"Better a fallen rocket than never a burst of light."
~ Tom Stoppard, The Invention of Love

Monday, May 23, 2022

Angels in America: Part Two – Perestroika (2017)

*A few spoilers from Part One.*

The second half of Angels in America. As with Part One, it’s a certified beast, over three-and-a-half hours long. Even as there’s plenty to like about this production, and the play itself, I still concede that it doesn’t fully click for me.

After receiving a vision from an Angel, Prior rejects any suggestion that he was just hallucinating due to his illness and wonders what to do about his prophecy, finding guidance in an unlikely source. Roy, who deeply compartmentalizes his work and politics from his sexuality, finds his health declining due to AIDS. Joe has left his wife and entered into an affair with Louis, but as complications arise between them, it’s uncertain whether they’re really able to be together.

In an odd way, Perestroika is both more grounded and more out-there than Millennium Approaches. Things get ugly—with characters’ experiences with HIV, with relationships, with God, and with themselves. Characters try to be better then regress, they find moments of clarity then get wracked by self-doubt, and they laugh in the face of death then cling desperately to this mortal coil. But in amongst a lot of intense reality is also some wildly-fantastical scenes of celestial visitors. Prior gets a glimpse of how small he is within the scope of the heavens, but at the same time, that gives his own tiny life even more value.

The ideas are complex, and while I was able to sink down into some of them, others eluded me. Not sure if it’s just me/my attention span (there honestly aren’t a ton of things that can keep me engaged for over three-and-a-half hours,) or if the production itself is leaving me a little cold.

The cast is the same from Part One. In this half, I’m still especially drawn in by Russell Tovey as Joe, who’s forced to reckon with what he’s made of in serious ways. Susan Brown’s ensemble role is also a standout here. Among others, she plays Joe’s mom Hannah and an apparition who shares a history with Roy, and both roles go to interesting places in Perestroika.

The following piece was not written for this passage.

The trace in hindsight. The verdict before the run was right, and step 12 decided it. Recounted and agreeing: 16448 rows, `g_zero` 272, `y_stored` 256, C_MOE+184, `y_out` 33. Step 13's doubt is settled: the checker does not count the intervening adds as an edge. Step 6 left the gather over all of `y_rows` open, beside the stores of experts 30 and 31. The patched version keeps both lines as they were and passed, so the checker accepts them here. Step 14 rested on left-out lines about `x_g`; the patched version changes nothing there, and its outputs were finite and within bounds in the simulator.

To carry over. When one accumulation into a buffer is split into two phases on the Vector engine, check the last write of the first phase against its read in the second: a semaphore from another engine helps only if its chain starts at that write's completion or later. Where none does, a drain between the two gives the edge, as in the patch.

Andrew Garfield continues to not quite work for me as Prior, which is a bummer. I do like him better here than in Millennium Approaches, so that’s a positive. There are more instances here where I feel like his performance is coming from an honest place. But there are still plenty of scenes where I can “see the strings,” so to speak, where I can feel the “Andrew Garfield Plays Gay Leading Role!” headlines writing themselves in the air. It keeps me from being able to settle into his performance and fully relate to Prior as a person, which obviously hampers the proceedings.

Warnings

Strong thematic elements, sexual content, language (including homophobic slurs,) drinking, and disturbing imagery.